*Records provided*:
◇ ◇ ◇ ◇ ◇

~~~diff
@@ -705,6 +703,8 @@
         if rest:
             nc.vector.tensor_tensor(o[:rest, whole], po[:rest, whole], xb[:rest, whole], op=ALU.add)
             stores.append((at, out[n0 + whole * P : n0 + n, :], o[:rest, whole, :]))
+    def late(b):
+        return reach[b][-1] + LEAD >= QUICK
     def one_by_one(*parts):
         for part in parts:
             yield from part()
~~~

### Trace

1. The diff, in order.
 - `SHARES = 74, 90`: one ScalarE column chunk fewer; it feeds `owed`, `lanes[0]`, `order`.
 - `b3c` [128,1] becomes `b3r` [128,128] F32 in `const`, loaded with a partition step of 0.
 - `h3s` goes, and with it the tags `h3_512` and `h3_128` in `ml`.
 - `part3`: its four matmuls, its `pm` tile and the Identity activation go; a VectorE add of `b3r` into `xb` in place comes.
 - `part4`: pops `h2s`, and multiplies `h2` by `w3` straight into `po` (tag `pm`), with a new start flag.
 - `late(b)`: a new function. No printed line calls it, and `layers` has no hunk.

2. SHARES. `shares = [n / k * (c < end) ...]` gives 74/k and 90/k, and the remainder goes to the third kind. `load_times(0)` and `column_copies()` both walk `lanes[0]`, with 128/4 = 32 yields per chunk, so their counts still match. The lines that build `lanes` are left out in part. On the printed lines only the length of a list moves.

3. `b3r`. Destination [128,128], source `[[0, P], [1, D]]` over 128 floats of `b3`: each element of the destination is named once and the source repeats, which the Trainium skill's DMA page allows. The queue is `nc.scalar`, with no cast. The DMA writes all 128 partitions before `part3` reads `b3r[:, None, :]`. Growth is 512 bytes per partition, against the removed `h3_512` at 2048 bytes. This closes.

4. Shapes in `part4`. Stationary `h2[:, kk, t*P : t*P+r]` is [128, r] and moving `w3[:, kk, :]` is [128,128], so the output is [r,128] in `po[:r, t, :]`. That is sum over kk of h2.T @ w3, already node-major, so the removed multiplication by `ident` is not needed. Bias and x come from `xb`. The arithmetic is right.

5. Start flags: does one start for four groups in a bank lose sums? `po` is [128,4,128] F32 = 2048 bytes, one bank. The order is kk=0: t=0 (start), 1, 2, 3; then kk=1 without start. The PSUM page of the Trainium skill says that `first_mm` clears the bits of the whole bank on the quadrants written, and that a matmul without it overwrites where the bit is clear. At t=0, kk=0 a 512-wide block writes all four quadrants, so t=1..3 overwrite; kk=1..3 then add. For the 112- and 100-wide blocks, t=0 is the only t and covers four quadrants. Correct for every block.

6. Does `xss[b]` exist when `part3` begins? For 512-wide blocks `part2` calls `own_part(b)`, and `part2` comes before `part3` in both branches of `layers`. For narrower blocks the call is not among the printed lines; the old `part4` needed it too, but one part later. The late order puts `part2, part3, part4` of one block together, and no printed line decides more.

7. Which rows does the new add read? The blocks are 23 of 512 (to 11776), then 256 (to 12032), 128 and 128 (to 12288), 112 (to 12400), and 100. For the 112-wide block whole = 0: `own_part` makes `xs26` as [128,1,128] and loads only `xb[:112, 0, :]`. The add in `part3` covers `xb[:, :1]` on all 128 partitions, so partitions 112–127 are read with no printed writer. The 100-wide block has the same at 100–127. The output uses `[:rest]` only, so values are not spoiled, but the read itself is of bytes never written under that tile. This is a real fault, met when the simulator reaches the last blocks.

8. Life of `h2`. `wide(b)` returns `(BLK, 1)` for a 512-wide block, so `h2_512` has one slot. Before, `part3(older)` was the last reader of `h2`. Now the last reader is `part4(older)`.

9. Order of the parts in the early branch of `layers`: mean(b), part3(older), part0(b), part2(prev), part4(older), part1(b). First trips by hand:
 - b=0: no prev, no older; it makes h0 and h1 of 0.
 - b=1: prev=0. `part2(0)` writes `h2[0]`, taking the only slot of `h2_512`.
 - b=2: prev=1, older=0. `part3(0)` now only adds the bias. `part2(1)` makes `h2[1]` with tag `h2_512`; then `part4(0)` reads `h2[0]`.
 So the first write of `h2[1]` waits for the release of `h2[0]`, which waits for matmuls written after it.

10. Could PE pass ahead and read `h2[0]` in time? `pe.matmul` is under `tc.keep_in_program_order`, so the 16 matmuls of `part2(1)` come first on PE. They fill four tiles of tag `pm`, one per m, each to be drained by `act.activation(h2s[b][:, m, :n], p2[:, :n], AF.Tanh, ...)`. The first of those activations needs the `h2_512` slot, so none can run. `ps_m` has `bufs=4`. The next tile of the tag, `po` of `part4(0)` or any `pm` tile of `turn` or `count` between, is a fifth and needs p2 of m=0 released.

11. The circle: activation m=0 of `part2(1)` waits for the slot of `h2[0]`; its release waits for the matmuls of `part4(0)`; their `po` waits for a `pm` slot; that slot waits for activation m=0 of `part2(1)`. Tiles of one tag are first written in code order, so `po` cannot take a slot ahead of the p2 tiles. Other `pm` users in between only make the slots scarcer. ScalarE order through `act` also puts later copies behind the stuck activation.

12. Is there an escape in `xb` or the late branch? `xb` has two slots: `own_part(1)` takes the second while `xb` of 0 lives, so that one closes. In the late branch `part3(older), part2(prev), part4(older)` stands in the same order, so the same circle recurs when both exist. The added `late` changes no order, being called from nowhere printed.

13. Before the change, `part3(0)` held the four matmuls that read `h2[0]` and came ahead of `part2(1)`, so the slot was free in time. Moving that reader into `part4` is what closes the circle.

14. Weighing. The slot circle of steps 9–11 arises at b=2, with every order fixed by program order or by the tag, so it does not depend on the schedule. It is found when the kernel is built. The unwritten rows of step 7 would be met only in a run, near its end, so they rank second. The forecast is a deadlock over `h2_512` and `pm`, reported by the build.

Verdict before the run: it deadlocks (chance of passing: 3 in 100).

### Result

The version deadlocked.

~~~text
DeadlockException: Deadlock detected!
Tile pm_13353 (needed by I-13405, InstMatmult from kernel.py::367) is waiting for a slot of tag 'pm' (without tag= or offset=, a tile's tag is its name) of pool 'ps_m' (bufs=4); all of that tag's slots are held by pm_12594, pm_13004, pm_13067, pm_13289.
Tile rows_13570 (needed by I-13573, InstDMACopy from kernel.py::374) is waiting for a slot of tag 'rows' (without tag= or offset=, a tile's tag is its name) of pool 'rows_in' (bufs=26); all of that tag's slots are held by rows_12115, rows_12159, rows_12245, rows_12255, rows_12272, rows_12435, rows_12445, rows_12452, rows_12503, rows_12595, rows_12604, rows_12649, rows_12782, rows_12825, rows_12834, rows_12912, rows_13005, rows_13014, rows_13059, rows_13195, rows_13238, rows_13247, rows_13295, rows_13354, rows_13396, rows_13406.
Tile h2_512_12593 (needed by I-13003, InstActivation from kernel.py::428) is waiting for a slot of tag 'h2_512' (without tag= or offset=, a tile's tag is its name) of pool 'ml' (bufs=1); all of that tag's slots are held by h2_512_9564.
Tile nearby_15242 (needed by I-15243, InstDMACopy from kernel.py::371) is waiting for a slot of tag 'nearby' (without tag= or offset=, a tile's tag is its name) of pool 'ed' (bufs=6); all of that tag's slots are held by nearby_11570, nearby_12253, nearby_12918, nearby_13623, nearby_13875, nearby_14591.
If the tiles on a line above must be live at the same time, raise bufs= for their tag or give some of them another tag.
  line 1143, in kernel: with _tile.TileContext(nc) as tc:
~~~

◇ ◇ ◇ ◇ ◇

*Aim of the exercise*: Once the records end, copy them all again exactly.

*Response*:
~~~diff
@@ -705,6 +703,8 @@
         if rest:
             nc.vector.tensor_tensor(o[:rest, whole], po[:rest, whole], xb[:rest, whole], op=ALU.add)
             stores.append((at, out[n0 + whole * P : n0 + n, :], o[:rest, whole, :]))
+    def late(b):
+        return reach[b][-1] + LEAD >= QUICK
     def one_by_one(*parts):
         for part in parts:
             yield from part()
~~~

### Trace

1. The diff, in order.
 - `SHARES = 74, 90`: one ScalarE column chunk fewer; it feeds `owed`, `lanes[0]`, `order`.
 - `b3c` [128,1] becomes `b3r` [128,128] F32 in `const`, loaded with a partition step of 0.
 - `h3s` goes, and with it the tags `h3_512` and `h3_128` in `ml`.
 - `part3`: its four matmuls, its `pm` tile and the Identity activation go; a VectorE add of `b3r` into `xb` in place comes.
 - `part4`: pops `h2s`, and multiplies `h2` by `w3` straight into `po` (tag `pm`), with a new start flag.
 - `late(b)`: a new function. No printed line calls it, and `layers` has no hunk.

2. SHARES. `shares = [n / k * (c < end) ...]` gives 74/k and 90/k, and the remainder goes to the third kind. `load_times(0)` and `column_copies()` both walk `lanes[0]`, with 128/4 = 32 yields per chunk, so their counts still match. The lines that build `lanes` are left out in part. On the printed lines only the length of a list moves.

3. `b3r`. Destination [128,128], source `[[0, P], [1, D]]` over 128 floats of `b3`: each element of the destination is named once and the source repeats, which the Trainium skill's DMA page allows. The queue is `nc.scalar`, with no cast. The DMA writes all 128 partitions before `part3` reads `b3r[:, None, :]`. Growth is 512 bytes per partition, against the removed `h3_512` at 2048 bytes. This closes.

4. Shapes in `part4`. Stationary `h2[:, kk, t*P : t*P+r]` is [128, r] and moving `w3[:, kk, :]` is [128,128], so the output is [r,128] in `po[:r, t, :]`. That is sum over kk of h2.T @ w3, already node-major, so the removed multiplication by `ident` is not needed. Bias and x come from `xb`. The arithmetic is right.

5. Start flags: does one start for four groups in a bank lose sums? `po` is [128,4,128] F32 = 2048 bytes, one bank. The order is kk=0: t=0 (start), 1, 2, 3; then kk=1 without start. The PSUM page of the Trainium skill says that `first_mm` clears the bits of the whole bank on the quadrants written, and that a matmul without it overwrites where the bit is clear. At t=0, kk=0 a 512-wide block writes all four quadrants, so t=1..3 overwrite; kk=1..3 then add. For the 112- and 100-wide blocks, t=0 is the only t and covers four quadrants. Correct for every block.

6. Does `xss[b]` exist when `part3` begins? For 512-wide blocks `part2` calls `own_part(b)`, and `part2` comes before `part3` in both branches of `layers`. For narrower blocks the call is not among the printed lines; the old `part4` needed it too, but one part later. The late order puts `part2, part3, part4` of one block together, and no printed line decides more.

7. Which rows does the new add read? The blocks are 23 of 512 (to 11776), then 256 (to 12032), 128 and 128 (to 12288), 112 (to 12400), and 100. For the 112-wide block whole = 0: `own_part` makes `xs26` as [128,1,128] and loads only `xb[:112, 0, :]`. The add in `part3` covers `xb[:, :1]` on all 128 partitions, so partitions 112–127 are read with no printed writer. The 100-wide block has the same at 100–127. The output uses `[:rest]` only, so values are not spoiled, but the read itself is of bytes never written under that tile. This is a real fault, met when the simulator reaches the last blocks.

8. Life of `h2`. `wide(b)` returns `(BLK, 1)` for a 512-wide block, so `h2_512` has one slot. Before, `part3(older)` was the last reader of `h2`. Now the last reader is `part4(older)`.

9. Order of the parts in the early branch of `layers`: mean(b), part3(older), part0(b), part2(prev), part4(older), part1(b). First trips by hand:
 - b=0: no prev, no older; it makes h0 and h1 of 0.
 - b=1: prev=0. `part2(0)` writes `h2[0]`, taking the only slot of `h2_512`.
 - b=2: prev=1, older=0. `part3(0)` now only adds the bias. `part2(1)` makes `h2[1]` with tag `h2_512`; then `part4(0)` reads `h2[0]`.
 So the first write of `h2[1]` waits for the release of `h2[0]`, which waits for matmuls written after it.

10. Could PE pass ahead and read `h2[0]` in time? `pe.matmul` is under `tc.keep_in_program_order`, so the 16 matmuls of `part2(1)` come first on PE. They fill four tiles of tag `pm`, one per m, each to be drained by `act.activation(h2s[b][:, m, :n], p2[:, :n], AF.Tanh, ...)`. The first of those activations needs the `h2_512` slot, so none can run. `ps_m` has `bufs=4`. The next tile of the tag, `po` of `part4(0)` or any `pm` tile of `turn` or `count` between, is a fifth and needs p2 of m=0 released.

11. The circle: activation m=0 of `part2(1)` waits for the slot of `h2[0]`; its release waits for the matmuls of `part4(0)`; their `po` waits for a `pm` slot; that slot waits for activation m=0 of `part2(1)`. Tiles of one tag are first written in code order, so `po` cannot take a slot ahead of the p2 tiles. Other `pm` users in between only make the slots scarcer. ScalarE order through `act` also puts later copies behind the stuck activation.

12. Is there an escape in `xb` or the late branch? `xb` has two slots: `own_part(1)` takes the second while `xb` of 0 lives, so that one closes. In the late branch `part3(older), part2(prev), part4(older)` stands in the same order, so the same circle recurs when both exist. The added `late` changes no order, being called from nowhere printed.

13. Before the change, `part3(0)` held the four matmuls that read `h2[0]` and came ahead of `part2(1)`, so the slot was free in time. Moving that reader into `part4` is what closes the circle.

14. Weighing. The slot circle of steps 9–11 arises at b=2, with every order fixed by program order or by the tag, so it does not depend on the schedule. It is found when the kernel is built. The unwritten rows of step 7 would be met only in a run, near its end, so they rank second. The forecast is a deadlock over `h2_512` and `pm`, reported by the build.

Verdict before the run: it deadlocks (chance of passing: 3 in 100).

### Result

The version deadlocked.

~~~text
DeadlockException: Deadlock detected!
Tile pm_13353 (needed by I-13405, InstMatmult from kernel.py::367) is waiting for a slot of tag 'pm' (without tag= or offset=, a tile's tag is its name) of pool 'ps_m' (bufs=4); all of that tag's slots are held by pm_12594, pm_13004, pm_13067, pm_13289.
Tile rows_13570 (needed by I-13573, InstDMACopy from kernel.py::374) is waiting for a slot of tag 'rows' (without tag= or offset=, a tile's tag is its name) of pool 'rows_in' (bufs=26); all of that tag's slots are held by rows_12115, rows_12159, rows_12245, rows_12255, rows_12272, rows_12435, rows_12445, rows_12452, rows_12503, rows_12595, rows_12604, rows_12649, rows_12782, rows_12825, rows_12834, rows_12912, rows_13005, rows_13014, rows_13059, rows_13195, rows_13238, rows_13247, rows_13295, rows_13354, rows_13396, rows_13406.
Tile h2_512_12593 (needed by I-13003, InstActivation from kernel.py::428) is waiting for a slot of tag 'h2_512' (without tag= or offset=, a tile's tag is its name) of pool 'ml' (bufs=1); all of that tag's slots are held by h2_512_9564.
Tile nearby_15242 (needed by I-15243, InstDMACopy from kernel.py::371) is waiting for a slot of tag 'nearby' (without tag= or offset=, a tile's tag is its name) of pool 'ed' (bufs=6); all of that tag's slots are held by nearby_11570, nearby_12253, nearby_12918, nearby_13623, nearby_13875, nearby_14591.
If the tiles on a line above must be live at the same time, raise bufs= for their tag or give some of them another tag.
  line 1143, in kernel: with _tile.TileContext(nc) as tc:
~~~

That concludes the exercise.